25. An atonement “In all our inquiries into the various senses wherein this term is used, and into the significance of the different ceremonies connected with the act of atonement, the fundamental meaning, to cover or conceal, must be kept in mind.” Suskind. The word occurs in its proper sense only in Genesis 6:14. In Piel usage has affixed to it the meaning “to atone.” Atonement, therefore, must be equivalent to the covering up or concealing of that which God cannot allow to appear in his presence. It is a constructive disappearance or annihilation. Thus in Jeremiah 18:23, forgiveness of sin and blotting it out are convertible expressions. With the rabbins, “to atone” means to deny existence to to deem as not being. That which creates estrangement between God and the sinner is in effect annihilated. “We cannot reasonably say that in this case the divine punitive justice terminates in nothing; on the contrary, that justice is honoured when the offerer declares that he is destitute of a covering before the holy God, and thereby acknowledges him as one who, though sinning in weakness, is exposed to the divine judgment.” Oehler.
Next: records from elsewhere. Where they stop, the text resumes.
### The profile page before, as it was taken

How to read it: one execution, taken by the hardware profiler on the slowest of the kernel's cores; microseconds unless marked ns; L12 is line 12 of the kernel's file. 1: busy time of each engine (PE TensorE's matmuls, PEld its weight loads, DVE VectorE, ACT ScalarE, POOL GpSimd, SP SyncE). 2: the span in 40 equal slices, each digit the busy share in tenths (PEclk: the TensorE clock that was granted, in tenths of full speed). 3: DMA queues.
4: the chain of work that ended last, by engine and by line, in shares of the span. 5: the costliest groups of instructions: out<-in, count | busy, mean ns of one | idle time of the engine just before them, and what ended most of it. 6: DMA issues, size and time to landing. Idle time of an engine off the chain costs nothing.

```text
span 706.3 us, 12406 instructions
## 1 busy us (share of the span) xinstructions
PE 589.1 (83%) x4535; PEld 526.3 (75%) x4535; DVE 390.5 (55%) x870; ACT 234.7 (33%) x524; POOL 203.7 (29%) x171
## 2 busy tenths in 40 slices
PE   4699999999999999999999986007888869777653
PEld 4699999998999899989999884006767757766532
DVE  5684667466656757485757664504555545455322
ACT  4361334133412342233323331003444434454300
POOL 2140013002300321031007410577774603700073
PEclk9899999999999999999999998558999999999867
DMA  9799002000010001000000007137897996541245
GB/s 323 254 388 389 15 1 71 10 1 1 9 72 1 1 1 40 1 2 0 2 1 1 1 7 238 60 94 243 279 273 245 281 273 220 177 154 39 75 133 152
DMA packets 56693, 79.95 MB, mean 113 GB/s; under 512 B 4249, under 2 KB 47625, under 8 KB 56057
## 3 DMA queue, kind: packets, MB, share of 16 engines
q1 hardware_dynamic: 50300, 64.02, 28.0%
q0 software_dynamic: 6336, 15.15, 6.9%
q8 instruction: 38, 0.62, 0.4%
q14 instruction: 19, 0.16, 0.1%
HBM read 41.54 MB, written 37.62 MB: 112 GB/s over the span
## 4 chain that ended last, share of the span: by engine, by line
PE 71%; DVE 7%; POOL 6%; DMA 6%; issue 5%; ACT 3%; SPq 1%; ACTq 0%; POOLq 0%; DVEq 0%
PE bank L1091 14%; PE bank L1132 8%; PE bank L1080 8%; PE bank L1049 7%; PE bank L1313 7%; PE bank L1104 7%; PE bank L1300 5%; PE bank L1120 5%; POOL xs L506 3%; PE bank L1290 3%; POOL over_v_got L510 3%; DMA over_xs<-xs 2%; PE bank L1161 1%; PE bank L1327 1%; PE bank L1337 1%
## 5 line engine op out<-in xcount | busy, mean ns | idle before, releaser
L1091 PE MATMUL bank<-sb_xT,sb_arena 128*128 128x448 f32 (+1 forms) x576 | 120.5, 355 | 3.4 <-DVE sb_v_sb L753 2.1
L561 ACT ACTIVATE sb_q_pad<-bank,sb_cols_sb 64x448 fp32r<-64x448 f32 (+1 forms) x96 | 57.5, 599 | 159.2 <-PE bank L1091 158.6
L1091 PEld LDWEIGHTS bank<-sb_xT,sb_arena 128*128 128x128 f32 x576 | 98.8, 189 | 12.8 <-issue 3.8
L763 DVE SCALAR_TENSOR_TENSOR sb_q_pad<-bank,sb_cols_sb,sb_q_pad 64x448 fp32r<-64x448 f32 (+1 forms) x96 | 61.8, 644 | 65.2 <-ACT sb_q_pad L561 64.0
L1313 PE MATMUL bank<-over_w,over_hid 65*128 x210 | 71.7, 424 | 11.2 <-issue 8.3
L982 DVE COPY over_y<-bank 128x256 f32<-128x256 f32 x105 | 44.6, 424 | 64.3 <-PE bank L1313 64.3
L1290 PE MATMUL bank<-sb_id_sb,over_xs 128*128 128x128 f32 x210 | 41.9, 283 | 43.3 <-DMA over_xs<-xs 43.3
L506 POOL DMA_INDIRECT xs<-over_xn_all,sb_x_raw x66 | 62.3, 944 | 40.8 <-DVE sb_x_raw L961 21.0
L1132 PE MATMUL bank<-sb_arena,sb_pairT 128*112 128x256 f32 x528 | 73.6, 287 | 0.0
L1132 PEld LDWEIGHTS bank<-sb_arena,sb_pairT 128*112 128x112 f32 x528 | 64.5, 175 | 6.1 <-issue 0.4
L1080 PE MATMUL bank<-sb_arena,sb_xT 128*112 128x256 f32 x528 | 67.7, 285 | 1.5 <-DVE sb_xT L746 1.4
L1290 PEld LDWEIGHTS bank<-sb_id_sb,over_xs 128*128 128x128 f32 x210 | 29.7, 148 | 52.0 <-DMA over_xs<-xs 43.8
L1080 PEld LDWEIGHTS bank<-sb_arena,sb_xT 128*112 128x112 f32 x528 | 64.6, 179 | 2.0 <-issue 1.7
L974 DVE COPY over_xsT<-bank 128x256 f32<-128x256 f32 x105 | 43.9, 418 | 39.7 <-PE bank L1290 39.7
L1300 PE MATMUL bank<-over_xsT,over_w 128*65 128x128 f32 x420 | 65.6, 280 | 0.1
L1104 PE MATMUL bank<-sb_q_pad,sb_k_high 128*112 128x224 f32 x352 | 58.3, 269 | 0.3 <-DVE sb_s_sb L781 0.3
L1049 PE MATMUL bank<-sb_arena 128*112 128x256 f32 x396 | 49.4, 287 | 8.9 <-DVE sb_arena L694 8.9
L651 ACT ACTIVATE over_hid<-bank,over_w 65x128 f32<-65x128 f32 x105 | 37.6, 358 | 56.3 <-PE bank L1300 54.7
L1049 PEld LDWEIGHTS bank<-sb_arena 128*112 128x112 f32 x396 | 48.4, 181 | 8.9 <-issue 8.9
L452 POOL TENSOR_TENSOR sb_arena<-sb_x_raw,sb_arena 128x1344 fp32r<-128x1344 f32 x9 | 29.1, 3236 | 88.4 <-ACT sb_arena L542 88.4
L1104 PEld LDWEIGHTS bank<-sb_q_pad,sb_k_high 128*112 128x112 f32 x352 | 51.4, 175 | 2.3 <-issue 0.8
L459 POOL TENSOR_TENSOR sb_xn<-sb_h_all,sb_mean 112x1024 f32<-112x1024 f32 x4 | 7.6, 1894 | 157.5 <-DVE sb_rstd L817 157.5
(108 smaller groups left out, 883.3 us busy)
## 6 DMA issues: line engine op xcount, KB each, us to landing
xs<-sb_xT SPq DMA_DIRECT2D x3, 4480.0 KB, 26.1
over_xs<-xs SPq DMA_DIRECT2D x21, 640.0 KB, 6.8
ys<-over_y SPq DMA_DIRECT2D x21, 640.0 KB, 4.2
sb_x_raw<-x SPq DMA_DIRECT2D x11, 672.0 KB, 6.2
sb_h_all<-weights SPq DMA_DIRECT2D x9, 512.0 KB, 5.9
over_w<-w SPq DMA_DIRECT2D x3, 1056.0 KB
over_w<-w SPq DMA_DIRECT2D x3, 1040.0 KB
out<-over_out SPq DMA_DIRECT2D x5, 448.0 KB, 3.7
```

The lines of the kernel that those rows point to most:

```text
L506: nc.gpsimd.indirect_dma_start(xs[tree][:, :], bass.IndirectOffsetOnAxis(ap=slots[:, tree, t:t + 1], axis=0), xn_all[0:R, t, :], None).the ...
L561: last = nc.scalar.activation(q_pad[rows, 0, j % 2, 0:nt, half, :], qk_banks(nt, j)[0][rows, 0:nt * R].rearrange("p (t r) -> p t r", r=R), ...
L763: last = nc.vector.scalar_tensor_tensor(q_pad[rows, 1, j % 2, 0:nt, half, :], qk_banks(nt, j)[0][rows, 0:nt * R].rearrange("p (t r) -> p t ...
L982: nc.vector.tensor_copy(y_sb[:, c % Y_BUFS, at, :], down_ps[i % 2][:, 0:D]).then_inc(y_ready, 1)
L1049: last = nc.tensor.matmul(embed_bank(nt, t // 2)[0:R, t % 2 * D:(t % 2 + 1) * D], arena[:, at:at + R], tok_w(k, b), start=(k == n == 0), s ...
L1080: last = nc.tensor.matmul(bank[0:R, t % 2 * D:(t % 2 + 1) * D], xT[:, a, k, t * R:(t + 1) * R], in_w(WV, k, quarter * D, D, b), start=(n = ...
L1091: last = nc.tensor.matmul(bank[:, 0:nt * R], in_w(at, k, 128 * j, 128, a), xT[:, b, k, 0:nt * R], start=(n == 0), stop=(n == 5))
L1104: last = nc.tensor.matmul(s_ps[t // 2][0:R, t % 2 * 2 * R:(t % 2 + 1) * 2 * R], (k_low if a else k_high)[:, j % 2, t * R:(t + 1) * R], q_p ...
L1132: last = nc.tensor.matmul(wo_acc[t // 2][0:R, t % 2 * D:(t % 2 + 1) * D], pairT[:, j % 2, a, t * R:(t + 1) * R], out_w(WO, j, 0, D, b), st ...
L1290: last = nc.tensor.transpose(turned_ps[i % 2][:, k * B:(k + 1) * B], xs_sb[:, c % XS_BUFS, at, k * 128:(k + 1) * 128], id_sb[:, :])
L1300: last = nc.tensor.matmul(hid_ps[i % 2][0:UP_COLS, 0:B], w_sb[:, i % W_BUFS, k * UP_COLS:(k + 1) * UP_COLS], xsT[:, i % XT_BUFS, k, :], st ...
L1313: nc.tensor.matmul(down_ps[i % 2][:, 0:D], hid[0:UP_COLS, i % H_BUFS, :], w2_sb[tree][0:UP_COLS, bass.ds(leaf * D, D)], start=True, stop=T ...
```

The common objection that the soul, or life, of the sacrificial animal, laden with the curse of the sinner, might not be laid upon the holy altar as his substitute is effectually answered by the consideration that through death, the wages of sin, the blood is to be viewed as pure and free from guilt. See Leviticus 1:4; Leviticus 4:20; Leviticus 12:7, notes.

For it is ignorance R.V., “error.” See Leviticus 4:2, and the concluding notes to the same chapter; also Hebrews 9:7, note.